* ACTIVITY
Go through the records below and show every line with the string "unit".
== DATA LISTING ==
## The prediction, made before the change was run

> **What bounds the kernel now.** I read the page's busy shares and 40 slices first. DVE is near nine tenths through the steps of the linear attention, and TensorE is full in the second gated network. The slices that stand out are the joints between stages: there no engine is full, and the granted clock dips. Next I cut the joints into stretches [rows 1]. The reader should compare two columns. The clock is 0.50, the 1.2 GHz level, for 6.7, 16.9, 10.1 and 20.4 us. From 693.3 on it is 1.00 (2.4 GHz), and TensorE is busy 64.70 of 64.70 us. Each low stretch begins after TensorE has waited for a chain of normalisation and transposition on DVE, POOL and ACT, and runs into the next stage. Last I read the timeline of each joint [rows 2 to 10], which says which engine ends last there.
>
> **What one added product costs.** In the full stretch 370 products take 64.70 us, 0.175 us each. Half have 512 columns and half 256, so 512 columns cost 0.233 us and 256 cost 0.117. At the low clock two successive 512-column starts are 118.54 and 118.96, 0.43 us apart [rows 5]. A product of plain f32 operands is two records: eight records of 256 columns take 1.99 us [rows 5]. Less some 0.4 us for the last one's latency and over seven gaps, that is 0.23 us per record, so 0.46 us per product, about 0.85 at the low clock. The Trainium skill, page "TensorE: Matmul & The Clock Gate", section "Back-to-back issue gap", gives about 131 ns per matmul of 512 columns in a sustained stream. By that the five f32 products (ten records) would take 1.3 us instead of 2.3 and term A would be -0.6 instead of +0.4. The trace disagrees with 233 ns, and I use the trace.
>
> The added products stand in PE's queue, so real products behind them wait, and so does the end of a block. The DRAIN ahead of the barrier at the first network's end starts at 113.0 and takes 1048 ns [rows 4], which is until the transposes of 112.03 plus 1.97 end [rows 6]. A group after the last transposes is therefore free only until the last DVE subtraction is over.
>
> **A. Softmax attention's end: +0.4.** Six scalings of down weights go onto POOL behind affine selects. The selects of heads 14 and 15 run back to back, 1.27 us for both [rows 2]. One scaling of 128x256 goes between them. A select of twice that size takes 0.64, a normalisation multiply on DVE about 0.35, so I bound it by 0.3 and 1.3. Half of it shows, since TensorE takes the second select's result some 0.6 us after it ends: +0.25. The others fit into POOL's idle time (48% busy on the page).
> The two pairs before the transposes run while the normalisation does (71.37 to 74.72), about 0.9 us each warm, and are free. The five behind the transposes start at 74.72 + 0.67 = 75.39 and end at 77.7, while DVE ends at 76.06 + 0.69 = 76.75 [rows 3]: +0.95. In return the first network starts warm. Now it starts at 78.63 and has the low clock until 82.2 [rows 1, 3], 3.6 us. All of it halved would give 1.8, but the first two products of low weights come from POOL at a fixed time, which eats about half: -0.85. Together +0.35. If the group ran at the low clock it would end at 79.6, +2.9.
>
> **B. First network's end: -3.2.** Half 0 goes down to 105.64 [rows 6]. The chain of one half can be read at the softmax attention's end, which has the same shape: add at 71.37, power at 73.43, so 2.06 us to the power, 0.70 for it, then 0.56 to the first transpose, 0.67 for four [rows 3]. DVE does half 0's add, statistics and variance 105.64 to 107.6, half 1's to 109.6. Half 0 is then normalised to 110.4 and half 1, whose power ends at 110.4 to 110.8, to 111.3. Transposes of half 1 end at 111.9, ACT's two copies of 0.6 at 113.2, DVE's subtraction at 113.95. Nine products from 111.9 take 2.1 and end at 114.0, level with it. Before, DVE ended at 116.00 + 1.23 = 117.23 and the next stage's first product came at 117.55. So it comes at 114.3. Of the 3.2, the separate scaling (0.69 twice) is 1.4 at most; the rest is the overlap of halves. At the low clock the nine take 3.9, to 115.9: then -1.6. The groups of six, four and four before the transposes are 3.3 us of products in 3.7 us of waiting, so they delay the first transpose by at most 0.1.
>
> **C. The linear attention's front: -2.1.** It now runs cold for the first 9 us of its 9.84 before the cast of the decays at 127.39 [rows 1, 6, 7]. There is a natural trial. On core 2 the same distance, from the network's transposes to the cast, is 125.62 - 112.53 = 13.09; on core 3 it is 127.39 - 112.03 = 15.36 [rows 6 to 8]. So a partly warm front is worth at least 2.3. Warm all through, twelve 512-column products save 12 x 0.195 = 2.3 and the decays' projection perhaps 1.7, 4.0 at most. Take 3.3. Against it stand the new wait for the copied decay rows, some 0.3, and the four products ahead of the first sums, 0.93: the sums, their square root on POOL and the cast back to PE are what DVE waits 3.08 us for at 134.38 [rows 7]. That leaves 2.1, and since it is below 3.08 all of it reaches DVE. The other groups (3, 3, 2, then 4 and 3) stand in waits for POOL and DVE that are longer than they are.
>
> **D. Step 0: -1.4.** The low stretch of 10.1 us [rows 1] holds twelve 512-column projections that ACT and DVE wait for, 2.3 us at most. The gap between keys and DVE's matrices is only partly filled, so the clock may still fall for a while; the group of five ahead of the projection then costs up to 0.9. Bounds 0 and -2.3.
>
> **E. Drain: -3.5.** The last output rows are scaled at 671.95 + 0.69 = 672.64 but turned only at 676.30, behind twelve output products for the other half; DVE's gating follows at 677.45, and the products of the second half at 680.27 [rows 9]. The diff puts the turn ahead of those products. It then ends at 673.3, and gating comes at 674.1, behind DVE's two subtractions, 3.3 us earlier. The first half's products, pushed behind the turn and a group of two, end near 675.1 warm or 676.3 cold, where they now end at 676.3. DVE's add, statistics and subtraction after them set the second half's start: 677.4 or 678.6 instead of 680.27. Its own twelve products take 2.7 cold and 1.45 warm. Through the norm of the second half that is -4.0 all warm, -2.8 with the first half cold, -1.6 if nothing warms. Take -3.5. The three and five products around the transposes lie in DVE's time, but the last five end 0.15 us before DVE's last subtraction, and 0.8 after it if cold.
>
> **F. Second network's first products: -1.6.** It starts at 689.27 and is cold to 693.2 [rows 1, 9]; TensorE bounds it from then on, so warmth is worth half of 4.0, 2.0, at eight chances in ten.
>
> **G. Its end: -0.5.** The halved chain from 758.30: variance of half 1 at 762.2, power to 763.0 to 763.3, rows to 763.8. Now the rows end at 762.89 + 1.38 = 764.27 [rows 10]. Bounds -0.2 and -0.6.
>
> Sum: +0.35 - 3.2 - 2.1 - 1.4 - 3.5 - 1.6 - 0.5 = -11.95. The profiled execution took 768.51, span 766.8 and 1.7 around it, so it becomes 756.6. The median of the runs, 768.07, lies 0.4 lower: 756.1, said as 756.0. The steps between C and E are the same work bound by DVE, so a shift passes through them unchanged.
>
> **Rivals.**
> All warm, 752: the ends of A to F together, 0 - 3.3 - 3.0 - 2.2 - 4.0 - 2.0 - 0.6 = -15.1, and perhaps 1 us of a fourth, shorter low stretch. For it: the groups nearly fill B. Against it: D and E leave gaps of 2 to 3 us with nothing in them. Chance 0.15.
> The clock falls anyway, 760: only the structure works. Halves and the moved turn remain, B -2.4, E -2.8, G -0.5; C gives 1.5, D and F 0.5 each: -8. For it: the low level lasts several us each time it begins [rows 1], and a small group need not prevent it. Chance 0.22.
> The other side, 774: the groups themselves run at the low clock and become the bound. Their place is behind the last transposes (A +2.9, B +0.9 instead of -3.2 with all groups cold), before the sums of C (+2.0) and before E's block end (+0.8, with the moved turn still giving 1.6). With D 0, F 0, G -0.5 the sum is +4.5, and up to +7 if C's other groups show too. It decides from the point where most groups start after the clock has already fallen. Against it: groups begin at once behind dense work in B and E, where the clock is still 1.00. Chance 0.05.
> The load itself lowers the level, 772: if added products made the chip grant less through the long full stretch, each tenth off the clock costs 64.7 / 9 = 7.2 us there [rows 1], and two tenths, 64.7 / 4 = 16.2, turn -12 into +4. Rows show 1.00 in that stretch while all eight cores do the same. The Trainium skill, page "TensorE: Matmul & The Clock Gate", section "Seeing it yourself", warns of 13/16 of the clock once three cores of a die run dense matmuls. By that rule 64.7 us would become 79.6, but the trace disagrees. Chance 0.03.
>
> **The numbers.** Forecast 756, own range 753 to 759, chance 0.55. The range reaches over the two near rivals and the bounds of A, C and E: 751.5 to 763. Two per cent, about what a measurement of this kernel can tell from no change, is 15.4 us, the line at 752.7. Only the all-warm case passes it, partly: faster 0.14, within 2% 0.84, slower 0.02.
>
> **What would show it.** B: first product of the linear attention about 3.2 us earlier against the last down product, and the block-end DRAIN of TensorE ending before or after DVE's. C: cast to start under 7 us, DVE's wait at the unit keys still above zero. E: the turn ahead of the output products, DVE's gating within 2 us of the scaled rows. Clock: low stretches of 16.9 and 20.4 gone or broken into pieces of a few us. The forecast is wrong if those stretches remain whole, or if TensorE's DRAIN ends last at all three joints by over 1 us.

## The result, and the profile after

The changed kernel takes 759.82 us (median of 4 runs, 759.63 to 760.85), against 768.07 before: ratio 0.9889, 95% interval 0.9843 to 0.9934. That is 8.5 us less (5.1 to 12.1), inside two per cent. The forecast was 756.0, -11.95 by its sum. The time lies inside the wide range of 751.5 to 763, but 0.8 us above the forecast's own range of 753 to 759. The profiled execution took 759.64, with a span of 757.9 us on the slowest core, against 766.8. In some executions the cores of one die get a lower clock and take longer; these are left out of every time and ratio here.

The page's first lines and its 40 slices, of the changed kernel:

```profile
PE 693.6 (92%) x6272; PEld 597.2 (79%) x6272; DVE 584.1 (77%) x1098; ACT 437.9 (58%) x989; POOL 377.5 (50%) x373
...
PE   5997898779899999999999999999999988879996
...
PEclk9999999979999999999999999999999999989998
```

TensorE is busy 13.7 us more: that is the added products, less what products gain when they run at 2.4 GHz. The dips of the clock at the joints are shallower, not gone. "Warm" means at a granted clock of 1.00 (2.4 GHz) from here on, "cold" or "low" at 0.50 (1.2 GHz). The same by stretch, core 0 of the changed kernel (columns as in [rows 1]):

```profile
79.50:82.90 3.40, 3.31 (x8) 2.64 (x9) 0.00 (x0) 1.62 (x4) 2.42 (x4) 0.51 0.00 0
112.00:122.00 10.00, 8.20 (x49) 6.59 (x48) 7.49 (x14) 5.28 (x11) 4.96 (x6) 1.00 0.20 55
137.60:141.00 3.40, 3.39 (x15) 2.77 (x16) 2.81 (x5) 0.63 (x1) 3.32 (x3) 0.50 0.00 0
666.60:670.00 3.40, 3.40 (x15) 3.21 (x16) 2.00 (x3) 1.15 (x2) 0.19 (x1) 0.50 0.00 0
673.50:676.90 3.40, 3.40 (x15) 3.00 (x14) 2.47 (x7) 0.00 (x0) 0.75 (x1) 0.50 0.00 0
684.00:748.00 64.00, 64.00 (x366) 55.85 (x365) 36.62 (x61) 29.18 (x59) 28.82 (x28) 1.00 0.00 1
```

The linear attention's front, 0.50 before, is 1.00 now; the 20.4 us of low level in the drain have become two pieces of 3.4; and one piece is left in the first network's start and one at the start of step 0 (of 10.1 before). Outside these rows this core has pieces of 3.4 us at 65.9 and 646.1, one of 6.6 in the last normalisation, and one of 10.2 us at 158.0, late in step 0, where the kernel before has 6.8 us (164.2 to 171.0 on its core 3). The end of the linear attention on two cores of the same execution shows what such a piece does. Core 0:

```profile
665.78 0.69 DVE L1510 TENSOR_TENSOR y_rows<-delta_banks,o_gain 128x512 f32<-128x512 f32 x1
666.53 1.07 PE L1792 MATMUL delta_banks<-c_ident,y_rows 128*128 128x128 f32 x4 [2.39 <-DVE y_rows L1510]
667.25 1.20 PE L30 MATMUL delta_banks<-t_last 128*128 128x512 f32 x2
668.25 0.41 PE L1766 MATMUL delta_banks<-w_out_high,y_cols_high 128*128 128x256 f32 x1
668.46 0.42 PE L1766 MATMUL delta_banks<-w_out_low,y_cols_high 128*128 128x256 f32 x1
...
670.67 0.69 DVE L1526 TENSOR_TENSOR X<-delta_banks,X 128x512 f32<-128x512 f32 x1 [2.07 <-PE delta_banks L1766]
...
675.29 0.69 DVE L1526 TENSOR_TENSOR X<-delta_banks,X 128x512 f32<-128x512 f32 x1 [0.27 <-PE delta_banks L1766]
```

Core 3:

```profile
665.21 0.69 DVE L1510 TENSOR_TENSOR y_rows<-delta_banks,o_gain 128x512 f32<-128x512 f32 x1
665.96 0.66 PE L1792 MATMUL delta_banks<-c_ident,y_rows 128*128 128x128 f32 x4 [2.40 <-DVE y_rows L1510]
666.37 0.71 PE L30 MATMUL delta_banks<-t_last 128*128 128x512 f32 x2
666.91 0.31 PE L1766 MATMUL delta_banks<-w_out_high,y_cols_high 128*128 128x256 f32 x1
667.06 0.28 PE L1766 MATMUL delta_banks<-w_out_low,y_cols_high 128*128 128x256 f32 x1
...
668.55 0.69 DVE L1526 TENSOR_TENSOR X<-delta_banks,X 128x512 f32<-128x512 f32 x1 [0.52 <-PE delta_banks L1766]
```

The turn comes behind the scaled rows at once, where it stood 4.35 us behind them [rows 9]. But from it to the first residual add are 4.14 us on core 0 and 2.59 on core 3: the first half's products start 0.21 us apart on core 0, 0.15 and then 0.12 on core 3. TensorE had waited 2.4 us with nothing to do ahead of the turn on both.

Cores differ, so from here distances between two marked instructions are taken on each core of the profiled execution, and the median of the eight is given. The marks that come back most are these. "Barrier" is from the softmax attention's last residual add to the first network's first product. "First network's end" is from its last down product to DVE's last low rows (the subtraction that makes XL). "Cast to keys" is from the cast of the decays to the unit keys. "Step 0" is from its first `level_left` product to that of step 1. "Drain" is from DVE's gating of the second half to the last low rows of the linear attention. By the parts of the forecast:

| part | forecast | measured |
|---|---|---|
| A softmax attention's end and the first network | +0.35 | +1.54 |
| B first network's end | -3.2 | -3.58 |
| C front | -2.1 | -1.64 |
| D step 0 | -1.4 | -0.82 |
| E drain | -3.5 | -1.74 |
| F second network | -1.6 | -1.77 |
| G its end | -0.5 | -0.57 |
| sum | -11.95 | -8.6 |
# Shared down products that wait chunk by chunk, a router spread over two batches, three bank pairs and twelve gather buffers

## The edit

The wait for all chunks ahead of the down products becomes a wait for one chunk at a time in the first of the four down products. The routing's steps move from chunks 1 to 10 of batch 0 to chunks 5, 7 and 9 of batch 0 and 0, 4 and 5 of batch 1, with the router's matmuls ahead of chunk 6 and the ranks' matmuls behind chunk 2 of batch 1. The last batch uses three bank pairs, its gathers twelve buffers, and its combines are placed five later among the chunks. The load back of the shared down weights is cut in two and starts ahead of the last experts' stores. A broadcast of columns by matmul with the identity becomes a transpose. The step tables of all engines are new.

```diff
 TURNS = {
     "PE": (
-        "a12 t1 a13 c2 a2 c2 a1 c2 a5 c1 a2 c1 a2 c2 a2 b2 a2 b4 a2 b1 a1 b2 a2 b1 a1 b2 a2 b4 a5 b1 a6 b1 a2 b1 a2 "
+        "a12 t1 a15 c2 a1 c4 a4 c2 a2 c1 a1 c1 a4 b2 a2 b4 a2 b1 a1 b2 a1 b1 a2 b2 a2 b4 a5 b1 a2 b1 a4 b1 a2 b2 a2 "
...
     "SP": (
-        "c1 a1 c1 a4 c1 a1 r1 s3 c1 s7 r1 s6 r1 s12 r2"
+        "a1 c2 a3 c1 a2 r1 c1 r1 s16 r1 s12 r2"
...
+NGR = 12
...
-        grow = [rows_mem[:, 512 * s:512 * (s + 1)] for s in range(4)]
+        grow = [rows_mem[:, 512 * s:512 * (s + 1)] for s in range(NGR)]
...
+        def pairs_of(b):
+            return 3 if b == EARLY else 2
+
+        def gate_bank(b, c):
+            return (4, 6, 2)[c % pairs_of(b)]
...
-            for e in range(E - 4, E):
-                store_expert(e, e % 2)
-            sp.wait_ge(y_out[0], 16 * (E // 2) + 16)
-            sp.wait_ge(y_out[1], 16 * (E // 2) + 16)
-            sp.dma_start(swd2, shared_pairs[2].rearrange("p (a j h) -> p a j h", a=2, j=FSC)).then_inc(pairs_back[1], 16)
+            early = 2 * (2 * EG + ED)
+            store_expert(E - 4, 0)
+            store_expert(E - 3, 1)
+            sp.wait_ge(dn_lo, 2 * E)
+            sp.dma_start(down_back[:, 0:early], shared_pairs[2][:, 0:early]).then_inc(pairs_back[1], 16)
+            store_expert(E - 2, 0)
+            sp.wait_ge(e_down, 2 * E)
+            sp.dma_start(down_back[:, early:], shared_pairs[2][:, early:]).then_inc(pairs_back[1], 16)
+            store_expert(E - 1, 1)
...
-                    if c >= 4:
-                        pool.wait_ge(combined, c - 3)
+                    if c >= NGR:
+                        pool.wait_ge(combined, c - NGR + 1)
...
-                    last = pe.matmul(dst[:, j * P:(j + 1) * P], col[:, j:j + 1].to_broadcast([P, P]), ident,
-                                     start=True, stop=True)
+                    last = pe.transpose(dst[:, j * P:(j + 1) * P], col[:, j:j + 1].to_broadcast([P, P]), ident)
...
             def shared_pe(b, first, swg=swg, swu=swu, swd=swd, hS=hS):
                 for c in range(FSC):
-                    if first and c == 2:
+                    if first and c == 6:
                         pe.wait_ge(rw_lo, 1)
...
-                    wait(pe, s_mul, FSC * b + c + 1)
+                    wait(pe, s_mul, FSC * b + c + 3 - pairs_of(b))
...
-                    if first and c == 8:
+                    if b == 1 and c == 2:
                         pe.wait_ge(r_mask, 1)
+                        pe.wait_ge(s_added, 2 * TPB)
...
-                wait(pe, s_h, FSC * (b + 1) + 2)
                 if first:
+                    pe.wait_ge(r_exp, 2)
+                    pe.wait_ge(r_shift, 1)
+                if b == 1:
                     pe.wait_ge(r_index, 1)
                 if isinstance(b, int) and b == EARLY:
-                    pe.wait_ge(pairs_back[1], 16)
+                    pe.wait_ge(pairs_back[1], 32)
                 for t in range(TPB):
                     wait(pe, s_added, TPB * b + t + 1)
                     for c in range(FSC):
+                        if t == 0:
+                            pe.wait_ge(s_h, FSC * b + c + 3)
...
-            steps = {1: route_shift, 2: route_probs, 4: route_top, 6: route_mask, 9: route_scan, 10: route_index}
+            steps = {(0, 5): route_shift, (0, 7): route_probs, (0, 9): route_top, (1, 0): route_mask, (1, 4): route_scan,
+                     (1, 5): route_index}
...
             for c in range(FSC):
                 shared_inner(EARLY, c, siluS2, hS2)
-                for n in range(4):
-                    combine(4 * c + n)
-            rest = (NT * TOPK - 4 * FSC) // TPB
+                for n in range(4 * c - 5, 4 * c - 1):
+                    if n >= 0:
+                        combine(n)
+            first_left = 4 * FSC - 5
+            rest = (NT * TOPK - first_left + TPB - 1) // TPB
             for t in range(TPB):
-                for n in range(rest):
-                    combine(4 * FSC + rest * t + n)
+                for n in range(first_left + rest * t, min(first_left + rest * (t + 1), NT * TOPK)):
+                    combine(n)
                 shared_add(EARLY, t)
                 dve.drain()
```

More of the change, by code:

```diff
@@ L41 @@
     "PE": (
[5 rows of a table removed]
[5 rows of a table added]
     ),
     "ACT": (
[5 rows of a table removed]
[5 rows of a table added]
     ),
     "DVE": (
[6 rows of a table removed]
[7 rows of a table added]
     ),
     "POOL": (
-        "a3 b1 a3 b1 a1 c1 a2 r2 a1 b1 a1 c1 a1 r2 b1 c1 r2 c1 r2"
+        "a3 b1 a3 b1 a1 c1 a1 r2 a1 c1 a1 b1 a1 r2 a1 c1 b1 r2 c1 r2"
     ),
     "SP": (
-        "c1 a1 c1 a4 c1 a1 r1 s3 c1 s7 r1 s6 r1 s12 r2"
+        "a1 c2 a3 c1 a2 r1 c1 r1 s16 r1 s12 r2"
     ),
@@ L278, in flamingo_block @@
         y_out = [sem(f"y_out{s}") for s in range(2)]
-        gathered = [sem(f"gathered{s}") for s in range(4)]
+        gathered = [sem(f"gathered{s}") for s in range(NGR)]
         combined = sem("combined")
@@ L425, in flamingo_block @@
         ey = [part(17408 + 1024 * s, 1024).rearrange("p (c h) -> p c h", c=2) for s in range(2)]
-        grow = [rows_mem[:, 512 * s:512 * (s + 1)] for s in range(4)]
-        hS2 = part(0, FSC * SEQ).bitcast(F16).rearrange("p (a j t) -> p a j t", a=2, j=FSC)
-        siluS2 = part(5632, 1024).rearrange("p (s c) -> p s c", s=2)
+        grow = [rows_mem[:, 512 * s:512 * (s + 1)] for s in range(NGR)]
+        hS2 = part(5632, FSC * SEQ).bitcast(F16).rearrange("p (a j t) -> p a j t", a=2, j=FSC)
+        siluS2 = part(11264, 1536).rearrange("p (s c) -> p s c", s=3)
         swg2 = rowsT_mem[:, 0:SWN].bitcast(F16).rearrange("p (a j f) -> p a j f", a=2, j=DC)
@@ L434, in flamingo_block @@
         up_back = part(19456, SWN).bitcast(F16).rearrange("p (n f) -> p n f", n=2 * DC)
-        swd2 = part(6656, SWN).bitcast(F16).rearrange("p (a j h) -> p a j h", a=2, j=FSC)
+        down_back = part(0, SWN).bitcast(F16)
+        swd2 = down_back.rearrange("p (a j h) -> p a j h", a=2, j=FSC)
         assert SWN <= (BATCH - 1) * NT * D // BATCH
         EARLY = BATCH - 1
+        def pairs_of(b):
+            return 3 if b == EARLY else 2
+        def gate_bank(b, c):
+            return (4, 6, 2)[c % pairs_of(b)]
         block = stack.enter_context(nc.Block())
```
===
* RESULT OF THE TASK
> **What would show it.** B: first product of the linear attention about 3.2 us earlier against the last down product, and the block-end DRAIN of TensorE ending before or after DVE's. C: cast to start under 7 us, DVE's wait at the unit keys still above zero. E: the turn ahead of the output products, DVE's gating within 2 us of the scaled rows. Clock: low stretches of 16.9 and 20.4 gone or broken into pieces of a few us. The forecast is wrong if those stretches remain whole, or if TensorE's DRAIN ends last at all three joints by over 1 us.
Cores differ, so from here distances between two marked instructions are taken on each core of the profiled execution, and the median of the eight is given. The marks that come back most are these. "Barrier" is from the softmax attention's last residual add to the first network's first product. "First network's end" is from its last down product to DVE's last low rows (the subtraction that makes XL). "Cast to keys" is from the cast of the decays to the unit keys. "Step 0" is from its first `level_left` product to that of step 1. "Drain" is from DVE's gating of the second half to the last low rows of the linear attention. By the parts of the forecast:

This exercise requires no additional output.